╭──

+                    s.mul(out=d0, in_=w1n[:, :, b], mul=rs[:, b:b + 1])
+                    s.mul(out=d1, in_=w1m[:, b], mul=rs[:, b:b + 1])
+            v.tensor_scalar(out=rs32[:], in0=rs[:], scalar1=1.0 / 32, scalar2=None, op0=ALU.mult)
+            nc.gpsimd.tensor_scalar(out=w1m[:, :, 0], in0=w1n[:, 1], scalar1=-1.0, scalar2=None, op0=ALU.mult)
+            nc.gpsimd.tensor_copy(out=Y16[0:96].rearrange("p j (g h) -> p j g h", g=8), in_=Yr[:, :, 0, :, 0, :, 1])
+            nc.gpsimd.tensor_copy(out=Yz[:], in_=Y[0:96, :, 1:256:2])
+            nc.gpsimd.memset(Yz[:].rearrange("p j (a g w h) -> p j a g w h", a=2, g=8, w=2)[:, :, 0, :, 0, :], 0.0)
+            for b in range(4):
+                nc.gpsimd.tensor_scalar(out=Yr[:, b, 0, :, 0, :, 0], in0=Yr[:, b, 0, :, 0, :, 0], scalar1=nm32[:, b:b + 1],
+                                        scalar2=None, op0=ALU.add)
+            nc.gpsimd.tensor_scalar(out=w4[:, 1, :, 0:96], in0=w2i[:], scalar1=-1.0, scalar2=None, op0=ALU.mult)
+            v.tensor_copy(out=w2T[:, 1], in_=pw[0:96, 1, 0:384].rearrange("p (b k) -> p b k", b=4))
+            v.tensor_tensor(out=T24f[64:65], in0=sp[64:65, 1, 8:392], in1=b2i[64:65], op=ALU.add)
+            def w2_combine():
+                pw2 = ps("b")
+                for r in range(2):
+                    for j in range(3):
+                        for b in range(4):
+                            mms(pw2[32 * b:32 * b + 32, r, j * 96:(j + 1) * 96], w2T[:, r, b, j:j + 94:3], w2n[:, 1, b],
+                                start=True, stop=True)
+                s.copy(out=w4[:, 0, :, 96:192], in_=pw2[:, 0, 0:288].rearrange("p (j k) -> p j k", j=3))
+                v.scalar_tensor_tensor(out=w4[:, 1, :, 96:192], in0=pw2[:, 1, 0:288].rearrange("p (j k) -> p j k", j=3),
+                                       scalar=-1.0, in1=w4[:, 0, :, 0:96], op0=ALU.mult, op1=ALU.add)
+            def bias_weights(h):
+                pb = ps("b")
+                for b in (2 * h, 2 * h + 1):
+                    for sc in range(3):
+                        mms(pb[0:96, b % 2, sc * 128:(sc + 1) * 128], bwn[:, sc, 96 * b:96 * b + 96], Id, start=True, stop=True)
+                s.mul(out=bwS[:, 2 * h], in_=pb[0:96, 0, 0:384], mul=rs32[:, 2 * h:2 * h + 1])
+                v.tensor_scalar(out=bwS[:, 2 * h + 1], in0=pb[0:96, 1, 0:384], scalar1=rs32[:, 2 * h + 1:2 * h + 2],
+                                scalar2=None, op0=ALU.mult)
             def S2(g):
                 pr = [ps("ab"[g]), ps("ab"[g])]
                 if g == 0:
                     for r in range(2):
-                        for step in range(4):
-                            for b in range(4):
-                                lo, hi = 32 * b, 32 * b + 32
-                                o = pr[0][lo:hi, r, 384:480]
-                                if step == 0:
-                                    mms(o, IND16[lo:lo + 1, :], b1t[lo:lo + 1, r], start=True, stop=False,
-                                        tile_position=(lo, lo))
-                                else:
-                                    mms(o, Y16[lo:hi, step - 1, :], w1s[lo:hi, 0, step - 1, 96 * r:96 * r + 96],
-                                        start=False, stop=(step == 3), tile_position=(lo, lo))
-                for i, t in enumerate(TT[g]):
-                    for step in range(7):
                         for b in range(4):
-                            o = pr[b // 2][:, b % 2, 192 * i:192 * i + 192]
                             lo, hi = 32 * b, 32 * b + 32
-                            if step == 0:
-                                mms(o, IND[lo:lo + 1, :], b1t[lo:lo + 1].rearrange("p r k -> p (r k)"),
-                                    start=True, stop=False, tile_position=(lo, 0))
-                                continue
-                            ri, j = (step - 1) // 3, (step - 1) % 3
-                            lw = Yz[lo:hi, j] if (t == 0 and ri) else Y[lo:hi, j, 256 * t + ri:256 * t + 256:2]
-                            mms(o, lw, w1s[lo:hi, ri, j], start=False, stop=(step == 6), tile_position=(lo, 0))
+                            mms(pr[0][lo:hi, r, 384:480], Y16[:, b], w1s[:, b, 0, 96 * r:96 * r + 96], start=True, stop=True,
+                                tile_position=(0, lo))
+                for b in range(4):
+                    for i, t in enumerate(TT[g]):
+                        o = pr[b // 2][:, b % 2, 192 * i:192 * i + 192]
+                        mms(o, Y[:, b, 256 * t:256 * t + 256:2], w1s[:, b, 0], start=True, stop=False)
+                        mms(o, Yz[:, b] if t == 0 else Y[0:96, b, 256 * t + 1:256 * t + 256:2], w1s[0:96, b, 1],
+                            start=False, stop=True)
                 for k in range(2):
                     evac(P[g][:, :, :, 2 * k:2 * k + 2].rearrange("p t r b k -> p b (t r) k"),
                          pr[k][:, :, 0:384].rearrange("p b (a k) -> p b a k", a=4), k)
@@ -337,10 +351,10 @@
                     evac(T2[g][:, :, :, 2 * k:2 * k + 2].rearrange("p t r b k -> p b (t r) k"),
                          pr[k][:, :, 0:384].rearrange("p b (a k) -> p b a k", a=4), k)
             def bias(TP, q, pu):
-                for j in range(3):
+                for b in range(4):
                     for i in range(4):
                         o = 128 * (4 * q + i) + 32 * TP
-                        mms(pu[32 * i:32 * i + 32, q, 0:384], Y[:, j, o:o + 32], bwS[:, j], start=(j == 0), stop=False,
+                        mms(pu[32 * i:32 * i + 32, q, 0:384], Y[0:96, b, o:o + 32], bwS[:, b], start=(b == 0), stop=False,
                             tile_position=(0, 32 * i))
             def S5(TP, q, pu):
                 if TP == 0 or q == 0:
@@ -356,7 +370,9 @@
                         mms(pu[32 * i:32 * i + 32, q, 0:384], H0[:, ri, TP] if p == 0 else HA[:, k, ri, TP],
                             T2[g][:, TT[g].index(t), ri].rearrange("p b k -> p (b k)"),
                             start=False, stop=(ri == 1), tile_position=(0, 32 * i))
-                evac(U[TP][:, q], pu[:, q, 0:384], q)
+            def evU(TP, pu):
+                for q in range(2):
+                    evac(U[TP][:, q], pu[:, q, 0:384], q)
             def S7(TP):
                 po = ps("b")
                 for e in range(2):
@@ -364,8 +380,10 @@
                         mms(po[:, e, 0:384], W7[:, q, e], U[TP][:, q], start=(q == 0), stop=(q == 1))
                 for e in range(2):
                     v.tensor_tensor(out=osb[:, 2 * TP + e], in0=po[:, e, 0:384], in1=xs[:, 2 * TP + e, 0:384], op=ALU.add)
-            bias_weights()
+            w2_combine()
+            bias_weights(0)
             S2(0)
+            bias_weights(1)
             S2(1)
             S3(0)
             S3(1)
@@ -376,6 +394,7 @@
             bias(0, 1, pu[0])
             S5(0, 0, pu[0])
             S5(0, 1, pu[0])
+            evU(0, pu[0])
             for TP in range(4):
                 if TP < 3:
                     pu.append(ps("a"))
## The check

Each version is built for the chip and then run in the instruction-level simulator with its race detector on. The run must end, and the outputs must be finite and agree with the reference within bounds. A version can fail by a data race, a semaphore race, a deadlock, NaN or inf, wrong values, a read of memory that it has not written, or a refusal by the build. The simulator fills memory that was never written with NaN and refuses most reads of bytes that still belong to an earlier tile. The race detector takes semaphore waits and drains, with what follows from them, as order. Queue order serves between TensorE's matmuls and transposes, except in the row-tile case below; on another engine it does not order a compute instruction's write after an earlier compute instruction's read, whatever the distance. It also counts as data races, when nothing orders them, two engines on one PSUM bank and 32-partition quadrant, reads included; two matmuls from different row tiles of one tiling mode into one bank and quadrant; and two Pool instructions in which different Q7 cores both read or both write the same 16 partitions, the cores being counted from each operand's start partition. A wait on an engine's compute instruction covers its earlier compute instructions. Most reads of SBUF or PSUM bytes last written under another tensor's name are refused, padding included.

╰──

Only the lines above starting at the one containing "-356,7 +370,9 @@" and ending at the one containing "## The check", both included, are to be returned, exactly as they read.

@@ -356,7 +370,9 @@
                         mms(pu[32 * i:32 * i + 32, q, 0:384], H0[:, ri, TP] if p == 0 else HA[:, k, ri, TP],
                             T2[g][:, TT[g].index(t), ri].rearrange("p b k -> p (b k)"),
                             start=False, stop=(ri == 1), tile_position=(0, 32 * i))
-                evac(U[TP][:, q], pu[:, q, 0:384], q)
+            def evU(TP, pu):
+                for q in range(2):
+                    evac(U[TP][:, q], pu[:, q, 0:384], q)
             def S7(TP):
                 po = ps("b")
                 for e in range(2):
@@ -364,8 +380,10 @@
                         mms(po[:, e, 0:384], W7[:, q, e], U[TP][:, q], start=(q == 0), stop=(q == 1))
                 for e in range(2):
                     v.tensor_tensor(out=osb[:, 2 * TP + e], in0=po[:, e, 0:384], in1=xs[:, 2 * TP + e, 0:384], op=ALU.add)
-            bias_weights()
+            w2_combine()
+            bias_weights(0)
             S2(0)
+            bias_weights(1)
             S2(1)
             S3(0)
             S3(1)
@@ -376,6 +394,7 @@
             bias(0, 1, pu[0])
             S5(0, 0, pu[0])
             S5(0, 1, pu[0])
+            evU(0, pu[0])
             for TP in range(4):
                 if TP < 3:
                     pu.append(ps("a"))
## The check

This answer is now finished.